▶ [PROBLEM DESCRIPTION]: Please return every line of the records below that holds the word "complete".

•••

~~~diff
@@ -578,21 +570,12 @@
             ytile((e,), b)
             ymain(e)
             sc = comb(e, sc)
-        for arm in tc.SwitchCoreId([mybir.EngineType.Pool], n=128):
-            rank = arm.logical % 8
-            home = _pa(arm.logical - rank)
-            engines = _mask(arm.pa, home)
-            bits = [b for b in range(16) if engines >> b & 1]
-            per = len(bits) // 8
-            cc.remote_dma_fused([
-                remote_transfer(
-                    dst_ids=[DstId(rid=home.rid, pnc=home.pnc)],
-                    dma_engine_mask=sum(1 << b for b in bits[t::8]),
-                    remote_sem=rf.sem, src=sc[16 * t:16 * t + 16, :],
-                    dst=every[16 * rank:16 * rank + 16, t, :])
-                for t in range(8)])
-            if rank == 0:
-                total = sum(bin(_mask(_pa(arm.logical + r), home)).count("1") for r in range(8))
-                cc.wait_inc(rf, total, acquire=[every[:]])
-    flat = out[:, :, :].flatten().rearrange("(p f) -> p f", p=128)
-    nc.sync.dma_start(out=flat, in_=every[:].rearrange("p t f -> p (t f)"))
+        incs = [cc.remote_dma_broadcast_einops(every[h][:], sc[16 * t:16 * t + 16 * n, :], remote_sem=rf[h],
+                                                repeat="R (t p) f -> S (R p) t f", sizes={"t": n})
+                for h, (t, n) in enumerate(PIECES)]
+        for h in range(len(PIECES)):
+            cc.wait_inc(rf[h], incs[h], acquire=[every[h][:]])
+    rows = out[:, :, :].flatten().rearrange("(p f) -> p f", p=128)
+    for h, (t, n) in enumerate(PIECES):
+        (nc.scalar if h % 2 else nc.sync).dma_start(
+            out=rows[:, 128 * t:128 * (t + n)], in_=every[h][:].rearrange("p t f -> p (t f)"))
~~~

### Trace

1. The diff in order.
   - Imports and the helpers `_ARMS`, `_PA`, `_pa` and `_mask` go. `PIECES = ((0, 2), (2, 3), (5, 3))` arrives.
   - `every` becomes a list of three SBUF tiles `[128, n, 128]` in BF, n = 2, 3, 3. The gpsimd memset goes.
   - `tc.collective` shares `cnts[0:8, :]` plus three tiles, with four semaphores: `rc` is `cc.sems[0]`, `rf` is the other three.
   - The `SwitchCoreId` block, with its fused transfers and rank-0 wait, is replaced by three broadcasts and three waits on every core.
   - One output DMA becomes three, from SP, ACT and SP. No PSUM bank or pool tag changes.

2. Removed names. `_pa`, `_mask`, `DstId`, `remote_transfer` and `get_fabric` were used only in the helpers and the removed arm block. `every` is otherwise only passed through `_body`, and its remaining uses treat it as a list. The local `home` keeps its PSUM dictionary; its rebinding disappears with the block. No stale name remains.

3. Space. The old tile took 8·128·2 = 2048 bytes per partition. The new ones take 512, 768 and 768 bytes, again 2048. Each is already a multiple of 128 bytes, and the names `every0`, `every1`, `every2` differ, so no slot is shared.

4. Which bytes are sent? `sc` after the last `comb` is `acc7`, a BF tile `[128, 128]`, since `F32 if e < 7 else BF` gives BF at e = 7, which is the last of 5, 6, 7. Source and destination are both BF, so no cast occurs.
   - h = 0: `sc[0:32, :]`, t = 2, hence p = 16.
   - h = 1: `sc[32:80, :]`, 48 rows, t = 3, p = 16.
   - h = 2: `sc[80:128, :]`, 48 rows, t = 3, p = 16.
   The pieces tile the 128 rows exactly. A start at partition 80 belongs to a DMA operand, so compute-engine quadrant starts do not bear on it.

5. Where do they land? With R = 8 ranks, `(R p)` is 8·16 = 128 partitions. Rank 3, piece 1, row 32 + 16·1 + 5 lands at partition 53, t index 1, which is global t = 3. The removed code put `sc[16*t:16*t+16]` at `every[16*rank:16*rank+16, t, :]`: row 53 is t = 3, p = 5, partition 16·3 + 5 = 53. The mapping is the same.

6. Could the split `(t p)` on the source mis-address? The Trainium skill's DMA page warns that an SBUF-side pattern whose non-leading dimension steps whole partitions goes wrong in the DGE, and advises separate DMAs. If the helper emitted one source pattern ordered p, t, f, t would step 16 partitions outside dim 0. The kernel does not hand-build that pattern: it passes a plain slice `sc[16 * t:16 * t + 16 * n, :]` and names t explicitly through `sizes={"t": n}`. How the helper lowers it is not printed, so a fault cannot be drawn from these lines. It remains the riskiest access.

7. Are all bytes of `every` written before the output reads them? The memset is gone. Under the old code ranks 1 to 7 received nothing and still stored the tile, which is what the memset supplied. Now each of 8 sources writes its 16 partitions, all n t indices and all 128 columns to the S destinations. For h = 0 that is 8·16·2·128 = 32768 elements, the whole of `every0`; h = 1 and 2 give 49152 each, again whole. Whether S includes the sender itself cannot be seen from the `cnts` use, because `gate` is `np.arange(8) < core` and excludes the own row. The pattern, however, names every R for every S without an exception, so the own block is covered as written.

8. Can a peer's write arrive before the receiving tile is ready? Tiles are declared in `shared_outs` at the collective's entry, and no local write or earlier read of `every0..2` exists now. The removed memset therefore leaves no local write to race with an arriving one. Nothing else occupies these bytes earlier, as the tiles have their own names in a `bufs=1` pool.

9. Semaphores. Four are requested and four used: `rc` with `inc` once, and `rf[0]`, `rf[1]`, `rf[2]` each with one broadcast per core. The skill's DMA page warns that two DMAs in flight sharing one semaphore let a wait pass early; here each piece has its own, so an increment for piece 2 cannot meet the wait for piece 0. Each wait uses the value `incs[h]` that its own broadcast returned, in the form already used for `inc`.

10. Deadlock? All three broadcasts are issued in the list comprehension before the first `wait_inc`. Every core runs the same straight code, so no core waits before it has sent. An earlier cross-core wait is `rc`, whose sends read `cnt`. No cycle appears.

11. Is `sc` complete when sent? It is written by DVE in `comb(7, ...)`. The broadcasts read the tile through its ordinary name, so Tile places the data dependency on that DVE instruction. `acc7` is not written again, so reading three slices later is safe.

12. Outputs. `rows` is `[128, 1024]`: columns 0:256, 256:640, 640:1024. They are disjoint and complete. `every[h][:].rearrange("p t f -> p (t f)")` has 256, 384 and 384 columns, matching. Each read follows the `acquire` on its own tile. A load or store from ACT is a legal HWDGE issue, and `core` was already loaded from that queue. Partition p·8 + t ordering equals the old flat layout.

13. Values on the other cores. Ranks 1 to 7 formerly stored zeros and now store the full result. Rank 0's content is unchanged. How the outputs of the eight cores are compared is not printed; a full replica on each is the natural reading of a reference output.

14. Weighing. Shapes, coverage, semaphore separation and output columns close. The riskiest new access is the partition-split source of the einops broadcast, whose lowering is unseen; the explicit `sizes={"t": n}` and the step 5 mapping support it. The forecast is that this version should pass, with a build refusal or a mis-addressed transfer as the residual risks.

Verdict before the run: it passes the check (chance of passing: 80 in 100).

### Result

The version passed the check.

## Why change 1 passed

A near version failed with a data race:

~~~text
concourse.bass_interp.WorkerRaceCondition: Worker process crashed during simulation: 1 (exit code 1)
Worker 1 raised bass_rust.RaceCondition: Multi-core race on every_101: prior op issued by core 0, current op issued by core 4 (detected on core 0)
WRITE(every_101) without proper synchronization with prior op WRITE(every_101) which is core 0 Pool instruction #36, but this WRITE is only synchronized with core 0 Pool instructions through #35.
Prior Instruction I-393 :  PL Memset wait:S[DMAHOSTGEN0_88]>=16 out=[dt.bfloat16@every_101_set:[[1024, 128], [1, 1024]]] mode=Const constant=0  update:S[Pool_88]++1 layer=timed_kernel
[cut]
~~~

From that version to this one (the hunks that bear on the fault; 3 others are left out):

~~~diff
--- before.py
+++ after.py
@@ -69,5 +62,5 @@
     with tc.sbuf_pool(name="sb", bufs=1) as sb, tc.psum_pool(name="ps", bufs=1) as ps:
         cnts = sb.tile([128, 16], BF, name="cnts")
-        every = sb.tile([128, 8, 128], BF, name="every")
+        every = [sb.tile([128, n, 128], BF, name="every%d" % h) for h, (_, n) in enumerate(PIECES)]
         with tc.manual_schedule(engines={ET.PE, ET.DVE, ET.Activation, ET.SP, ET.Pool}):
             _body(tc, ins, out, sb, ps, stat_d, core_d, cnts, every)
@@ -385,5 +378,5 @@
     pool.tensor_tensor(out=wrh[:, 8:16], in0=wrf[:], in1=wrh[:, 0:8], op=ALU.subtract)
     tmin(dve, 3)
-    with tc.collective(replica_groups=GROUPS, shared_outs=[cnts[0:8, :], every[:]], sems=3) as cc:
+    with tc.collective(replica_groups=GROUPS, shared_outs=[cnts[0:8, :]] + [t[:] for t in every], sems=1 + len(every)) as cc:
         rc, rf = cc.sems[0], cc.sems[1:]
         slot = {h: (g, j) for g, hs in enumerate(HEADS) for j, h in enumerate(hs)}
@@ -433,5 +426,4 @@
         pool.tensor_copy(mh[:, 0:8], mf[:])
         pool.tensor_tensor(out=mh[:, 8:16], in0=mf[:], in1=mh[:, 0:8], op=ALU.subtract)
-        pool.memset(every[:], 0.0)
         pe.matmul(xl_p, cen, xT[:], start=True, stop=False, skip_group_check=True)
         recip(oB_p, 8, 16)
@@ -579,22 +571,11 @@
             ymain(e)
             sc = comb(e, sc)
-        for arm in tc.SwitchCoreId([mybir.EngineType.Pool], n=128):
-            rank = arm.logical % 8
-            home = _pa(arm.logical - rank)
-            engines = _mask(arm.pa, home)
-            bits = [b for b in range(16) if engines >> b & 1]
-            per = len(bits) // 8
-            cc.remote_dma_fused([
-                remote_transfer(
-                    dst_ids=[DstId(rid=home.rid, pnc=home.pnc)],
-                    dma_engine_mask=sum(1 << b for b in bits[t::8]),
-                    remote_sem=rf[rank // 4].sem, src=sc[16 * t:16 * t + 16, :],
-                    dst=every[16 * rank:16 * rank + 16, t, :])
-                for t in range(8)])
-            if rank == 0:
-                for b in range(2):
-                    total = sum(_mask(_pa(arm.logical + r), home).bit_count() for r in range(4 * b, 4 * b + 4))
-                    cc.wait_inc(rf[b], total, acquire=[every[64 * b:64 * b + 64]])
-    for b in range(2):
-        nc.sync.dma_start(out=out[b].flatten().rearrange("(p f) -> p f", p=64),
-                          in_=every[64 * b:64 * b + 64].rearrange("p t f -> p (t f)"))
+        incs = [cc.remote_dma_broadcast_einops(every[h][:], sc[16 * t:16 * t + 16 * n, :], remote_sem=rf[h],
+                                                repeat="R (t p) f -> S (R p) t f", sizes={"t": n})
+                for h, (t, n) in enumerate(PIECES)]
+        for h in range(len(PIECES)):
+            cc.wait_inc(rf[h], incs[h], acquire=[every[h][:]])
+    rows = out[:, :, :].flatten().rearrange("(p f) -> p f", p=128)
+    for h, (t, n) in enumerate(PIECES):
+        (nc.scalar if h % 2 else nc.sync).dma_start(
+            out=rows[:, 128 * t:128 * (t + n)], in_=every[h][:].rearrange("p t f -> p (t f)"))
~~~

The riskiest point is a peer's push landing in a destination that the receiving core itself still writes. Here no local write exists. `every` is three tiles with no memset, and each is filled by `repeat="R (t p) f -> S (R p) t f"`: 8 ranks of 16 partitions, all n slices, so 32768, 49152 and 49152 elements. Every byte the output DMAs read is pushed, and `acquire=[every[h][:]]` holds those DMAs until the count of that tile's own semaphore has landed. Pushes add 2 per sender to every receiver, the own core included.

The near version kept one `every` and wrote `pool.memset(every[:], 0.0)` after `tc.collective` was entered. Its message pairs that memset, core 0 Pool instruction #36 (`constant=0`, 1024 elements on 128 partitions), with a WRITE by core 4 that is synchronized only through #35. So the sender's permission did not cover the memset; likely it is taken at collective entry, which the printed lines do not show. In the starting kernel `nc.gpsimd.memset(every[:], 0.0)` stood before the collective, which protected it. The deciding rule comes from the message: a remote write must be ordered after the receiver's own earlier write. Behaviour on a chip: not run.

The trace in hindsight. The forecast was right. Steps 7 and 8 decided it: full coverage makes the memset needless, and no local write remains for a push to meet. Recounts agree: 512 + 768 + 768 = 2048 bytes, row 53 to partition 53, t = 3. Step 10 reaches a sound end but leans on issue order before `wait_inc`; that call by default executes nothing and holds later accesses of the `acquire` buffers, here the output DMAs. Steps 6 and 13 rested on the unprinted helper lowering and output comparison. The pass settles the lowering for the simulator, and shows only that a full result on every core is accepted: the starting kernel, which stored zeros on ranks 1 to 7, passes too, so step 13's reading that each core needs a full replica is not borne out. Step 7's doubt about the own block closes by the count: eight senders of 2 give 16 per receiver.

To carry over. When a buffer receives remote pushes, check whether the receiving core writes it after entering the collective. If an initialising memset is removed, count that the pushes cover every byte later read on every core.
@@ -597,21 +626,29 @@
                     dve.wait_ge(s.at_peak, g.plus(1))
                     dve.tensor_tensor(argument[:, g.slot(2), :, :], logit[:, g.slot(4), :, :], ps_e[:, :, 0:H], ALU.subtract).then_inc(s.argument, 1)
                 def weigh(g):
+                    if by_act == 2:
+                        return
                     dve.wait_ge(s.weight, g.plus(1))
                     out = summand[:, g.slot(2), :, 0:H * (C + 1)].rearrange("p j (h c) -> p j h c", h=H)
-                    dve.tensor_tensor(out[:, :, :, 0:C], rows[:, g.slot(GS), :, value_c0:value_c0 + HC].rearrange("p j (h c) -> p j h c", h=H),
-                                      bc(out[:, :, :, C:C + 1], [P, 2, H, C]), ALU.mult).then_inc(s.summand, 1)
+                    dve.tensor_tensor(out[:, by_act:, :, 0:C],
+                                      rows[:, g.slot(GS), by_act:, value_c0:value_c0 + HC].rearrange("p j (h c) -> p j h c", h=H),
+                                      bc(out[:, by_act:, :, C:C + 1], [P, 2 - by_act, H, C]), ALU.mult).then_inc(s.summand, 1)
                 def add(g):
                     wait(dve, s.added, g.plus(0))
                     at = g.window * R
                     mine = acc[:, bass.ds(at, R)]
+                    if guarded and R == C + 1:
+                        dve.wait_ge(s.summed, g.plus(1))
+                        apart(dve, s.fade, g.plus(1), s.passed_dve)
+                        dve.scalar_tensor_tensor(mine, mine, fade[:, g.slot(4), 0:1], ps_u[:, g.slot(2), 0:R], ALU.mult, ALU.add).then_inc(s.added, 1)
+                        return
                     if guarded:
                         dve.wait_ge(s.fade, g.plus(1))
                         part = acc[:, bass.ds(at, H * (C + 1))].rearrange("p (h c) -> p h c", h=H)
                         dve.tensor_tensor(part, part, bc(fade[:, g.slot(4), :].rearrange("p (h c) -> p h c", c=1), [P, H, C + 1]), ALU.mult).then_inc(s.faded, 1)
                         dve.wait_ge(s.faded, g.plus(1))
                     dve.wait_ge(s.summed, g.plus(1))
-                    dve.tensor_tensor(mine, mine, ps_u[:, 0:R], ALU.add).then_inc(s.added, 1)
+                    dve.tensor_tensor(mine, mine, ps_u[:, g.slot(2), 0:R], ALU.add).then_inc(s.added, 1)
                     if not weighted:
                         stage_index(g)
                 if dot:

•••

▶ [TASK RESULT]:
11. Is `sc` complete when sent? It is written by DVE in `comb(7, ...)`. The broadcasts read the tile through its ordinary name, so Tile places the data dependency on that DVE instruction. `acc7` is not written again, so reading three slices later is safe.
12. Outputs. `rows` is `[128, 1024]`: columns 0:256, 256:640, 640:1024. They are disjoint and complete. `every[h][:].rearrange("p t f -> p (t f)")` has 256, 384 and 384 columns, matching. Each read follows the `acquire` on its own tile. A load or store from ACT is a legal HWDGE issue, and `core` was already loaded from that queue. Partition p·8 + t ordering equals the old flat layout.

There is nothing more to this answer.